Officials have not said how the intruder obtained the worker’s credentials, nor have they determined the scope of the attack. But the hack was enabled by the Law Department’s failure to implement a basic safeguard, known as multifactor authentication, more than two years after the city began requiring it, according to four people with knowledge of the legal agency’s system and the incident.
The intrusion interrupted city lawyers, disrupted court proceedings and thrust some of the department’s legal affairs into disarray. And on Tuesday morning, in a conference call, Mayor Bill de Blasio admonished the heads of city agencies to shore up their cyberdefenses or face consequences in the event their agencies were hacked, according to three people who were on the call.

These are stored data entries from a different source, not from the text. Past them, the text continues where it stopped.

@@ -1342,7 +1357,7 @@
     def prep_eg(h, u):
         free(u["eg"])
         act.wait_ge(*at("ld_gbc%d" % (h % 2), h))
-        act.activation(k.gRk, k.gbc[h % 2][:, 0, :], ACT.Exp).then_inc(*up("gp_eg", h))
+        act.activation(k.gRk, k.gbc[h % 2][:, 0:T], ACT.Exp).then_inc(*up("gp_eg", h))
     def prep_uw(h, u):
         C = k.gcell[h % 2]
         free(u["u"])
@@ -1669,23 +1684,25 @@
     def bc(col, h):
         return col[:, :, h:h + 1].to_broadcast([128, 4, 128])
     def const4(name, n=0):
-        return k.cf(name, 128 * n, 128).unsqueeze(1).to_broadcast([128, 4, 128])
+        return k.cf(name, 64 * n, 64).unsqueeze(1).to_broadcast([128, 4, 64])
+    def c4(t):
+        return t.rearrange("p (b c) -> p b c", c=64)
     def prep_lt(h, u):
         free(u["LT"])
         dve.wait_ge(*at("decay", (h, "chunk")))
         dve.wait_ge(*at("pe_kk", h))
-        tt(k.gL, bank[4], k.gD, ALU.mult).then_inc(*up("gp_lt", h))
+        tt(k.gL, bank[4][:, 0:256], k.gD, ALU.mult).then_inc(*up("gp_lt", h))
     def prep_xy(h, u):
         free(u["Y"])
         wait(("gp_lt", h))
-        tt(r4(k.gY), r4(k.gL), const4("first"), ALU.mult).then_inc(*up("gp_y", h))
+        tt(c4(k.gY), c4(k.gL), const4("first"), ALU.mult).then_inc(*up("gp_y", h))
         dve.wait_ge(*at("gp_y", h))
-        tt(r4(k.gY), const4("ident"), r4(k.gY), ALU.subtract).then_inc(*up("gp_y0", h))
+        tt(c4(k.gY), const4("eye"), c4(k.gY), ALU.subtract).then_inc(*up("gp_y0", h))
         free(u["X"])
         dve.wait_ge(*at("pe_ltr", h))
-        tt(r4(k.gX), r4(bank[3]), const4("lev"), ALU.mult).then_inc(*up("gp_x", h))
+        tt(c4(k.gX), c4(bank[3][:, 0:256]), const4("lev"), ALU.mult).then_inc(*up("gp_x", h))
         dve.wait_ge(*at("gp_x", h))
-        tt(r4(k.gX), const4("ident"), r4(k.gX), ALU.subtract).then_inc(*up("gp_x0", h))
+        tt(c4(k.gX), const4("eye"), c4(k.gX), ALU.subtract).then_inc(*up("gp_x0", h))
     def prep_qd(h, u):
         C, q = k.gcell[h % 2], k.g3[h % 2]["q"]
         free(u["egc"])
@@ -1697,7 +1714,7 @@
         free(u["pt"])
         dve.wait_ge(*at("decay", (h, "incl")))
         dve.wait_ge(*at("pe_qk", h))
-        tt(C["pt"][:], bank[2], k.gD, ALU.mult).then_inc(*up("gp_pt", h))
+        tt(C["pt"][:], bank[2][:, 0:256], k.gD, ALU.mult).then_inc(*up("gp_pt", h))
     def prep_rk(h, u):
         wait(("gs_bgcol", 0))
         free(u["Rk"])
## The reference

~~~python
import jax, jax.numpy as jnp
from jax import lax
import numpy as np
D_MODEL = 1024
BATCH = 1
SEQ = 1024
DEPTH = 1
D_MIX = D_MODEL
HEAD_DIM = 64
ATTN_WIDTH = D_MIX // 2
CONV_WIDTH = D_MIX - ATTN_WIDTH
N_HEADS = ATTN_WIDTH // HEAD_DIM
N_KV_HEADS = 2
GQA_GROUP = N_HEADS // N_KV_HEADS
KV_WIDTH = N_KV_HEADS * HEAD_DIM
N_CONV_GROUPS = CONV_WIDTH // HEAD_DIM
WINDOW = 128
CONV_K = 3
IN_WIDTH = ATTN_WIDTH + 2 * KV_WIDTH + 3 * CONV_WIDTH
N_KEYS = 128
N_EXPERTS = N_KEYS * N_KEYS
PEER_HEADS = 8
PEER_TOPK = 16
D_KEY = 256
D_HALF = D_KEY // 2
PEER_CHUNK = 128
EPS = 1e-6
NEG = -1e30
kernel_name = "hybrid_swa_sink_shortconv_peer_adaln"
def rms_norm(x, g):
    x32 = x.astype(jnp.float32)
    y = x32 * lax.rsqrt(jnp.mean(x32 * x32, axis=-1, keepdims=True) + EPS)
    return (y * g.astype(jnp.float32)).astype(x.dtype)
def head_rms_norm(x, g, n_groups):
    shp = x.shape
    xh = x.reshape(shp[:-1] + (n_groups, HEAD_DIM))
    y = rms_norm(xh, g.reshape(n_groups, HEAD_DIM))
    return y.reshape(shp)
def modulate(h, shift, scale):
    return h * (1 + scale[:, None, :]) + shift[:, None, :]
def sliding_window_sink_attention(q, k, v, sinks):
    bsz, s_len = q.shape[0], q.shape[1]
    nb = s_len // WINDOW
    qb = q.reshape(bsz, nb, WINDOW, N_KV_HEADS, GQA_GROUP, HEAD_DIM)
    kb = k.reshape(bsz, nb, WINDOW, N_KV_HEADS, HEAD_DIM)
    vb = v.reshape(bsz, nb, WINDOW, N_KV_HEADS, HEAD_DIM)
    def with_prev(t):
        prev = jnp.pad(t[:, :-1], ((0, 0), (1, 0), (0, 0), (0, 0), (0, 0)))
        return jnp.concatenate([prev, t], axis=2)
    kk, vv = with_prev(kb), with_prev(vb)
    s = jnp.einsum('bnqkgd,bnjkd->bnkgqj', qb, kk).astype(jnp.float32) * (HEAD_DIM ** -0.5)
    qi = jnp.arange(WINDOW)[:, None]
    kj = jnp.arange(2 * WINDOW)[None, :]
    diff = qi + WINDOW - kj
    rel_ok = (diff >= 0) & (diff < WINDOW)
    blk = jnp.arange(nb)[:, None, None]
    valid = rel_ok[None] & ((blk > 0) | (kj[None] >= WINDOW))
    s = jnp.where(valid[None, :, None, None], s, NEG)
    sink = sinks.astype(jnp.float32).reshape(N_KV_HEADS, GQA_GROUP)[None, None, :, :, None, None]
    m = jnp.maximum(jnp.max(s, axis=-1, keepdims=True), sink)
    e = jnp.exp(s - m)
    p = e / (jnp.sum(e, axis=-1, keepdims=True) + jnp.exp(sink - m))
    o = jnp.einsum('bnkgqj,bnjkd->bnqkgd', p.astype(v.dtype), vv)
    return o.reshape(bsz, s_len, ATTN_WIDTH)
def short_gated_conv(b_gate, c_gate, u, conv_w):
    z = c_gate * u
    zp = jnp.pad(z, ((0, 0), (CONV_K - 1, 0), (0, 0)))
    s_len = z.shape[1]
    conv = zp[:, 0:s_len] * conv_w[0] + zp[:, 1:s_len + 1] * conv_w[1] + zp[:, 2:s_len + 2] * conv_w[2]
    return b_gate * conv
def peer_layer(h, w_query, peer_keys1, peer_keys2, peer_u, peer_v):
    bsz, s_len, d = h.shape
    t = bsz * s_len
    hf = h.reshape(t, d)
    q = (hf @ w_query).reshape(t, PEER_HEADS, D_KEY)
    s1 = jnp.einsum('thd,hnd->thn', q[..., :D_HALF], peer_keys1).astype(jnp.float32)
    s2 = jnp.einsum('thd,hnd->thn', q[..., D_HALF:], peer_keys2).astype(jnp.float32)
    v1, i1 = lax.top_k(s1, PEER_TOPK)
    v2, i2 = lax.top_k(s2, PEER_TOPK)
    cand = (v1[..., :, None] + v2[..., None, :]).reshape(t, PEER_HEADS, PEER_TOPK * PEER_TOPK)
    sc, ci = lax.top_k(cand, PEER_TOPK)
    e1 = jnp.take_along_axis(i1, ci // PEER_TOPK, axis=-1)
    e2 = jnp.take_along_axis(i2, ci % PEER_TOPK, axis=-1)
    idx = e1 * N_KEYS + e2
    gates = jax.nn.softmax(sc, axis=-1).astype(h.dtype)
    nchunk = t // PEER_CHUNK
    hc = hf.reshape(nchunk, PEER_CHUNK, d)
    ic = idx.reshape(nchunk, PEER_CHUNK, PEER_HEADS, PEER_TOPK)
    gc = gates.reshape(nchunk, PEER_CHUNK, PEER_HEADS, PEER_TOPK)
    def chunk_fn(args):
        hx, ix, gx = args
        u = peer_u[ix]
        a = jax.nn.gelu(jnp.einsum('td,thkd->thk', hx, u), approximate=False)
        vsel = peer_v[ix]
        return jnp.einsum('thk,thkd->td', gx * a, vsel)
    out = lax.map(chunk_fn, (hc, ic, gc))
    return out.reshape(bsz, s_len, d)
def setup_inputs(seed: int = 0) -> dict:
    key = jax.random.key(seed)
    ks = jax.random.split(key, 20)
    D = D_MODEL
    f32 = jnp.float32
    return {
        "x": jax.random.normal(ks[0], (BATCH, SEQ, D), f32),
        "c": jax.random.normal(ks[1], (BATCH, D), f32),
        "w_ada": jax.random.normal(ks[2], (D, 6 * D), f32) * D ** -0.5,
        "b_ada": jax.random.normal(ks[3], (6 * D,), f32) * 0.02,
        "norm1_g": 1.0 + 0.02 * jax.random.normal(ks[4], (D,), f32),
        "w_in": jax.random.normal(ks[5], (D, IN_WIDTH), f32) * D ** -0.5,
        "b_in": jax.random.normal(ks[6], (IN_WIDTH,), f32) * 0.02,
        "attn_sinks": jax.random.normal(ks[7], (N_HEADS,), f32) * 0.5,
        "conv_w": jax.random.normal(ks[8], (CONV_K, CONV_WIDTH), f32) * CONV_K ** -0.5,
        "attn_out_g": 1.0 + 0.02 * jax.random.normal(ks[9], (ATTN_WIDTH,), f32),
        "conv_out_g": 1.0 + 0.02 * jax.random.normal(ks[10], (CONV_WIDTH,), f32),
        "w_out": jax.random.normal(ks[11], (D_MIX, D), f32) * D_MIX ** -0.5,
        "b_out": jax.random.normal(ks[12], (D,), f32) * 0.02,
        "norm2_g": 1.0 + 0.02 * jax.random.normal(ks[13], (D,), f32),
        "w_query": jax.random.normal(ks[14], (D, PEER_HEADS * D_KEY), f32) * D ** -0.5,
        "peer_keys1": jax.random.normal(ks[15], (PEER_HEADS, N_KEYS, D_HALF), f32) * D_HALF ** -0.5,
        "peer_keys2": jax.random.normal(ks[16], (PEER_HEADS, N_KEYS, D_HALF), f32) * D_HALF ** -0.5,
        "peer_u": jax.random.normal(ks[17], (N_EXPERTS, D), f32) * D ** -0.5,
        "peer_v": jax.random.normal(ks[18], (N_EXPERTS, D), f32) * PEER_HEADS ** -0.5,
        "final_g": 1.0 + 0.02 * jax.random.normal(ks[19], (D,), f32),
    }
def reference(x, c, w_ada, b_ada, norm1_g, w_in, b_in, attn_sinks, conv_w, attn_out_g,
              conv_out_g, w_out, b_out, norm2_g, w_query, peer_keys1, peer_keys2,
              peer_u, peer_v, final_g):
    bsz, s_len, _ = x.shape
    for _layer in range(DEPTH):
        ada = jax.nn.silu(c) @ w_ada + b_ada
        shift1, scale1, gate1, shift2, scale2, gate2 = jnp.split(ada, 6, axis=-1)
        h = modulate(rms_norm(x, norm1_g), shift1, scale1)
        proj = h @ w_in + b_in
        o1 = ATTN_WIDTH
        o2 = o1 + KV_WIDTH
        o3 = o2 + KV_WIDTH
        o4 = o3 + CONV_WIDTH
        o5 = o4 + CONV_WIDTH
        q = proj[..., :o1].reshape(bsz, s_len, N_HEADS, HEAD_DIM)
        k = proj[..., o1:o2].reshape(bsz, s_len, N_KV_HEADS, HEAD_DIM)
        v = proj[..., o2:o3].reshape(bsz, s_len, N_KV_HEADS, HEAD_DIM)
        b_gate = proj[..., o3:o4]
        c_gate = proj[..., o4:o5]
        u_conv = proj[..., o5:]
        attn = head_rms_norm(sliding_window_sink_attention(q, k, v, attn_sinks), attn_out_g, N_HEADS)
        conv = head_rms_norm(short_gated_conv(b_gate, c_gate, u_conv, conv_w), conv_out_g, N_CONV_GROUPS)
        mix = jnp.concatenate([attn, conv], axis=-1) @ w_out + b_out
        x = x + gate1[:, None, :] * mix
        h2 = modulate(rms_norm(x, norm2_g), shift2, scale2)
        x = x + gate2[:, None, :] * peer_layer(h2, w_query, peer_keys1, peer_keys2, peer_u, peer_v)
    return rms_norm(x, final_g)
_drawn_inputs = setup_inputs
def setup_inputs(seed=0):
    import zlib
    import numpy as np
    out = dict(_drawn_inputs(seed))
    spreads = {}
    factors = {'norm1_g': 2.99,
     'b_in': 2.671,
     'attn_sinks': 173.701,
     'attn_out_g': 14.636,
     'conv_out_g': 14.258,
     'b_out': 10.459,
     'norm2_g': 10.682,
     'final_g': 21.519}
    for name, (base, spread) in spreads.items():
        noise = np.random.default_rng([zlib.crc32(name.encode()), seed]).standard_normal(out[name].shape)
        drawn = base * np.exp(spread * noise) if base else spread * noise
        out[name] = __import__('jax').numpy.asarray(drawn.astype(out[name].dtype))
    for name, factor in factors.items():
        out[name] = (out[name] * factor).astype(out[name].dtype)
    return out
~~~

The mayor’s warning to the agency heads comes 10 days after the city’s Cyber Command, created by de Blasio in 2017 to defend the city’s computer networks, detected unusual activity on the Law Department’s computer system.
The next afternoon, June 6, city officials have said, they removed the department’s computers from the city’s larger network. Many remain disconnected.
De Blasio, in public appearances last week, said that the hack was under investigation by the New York City Police Department’s intelligence bureau and the FBI’s cyber task force. He said officials were not aware of a ransom demand being made or of any information being compromised.
Officials also said there was no evidence that the attack had damaged the city’s computer systems, though the investigation was still in an early stage. Investigators are still trying to determine the identity of the perpetrator and the motive.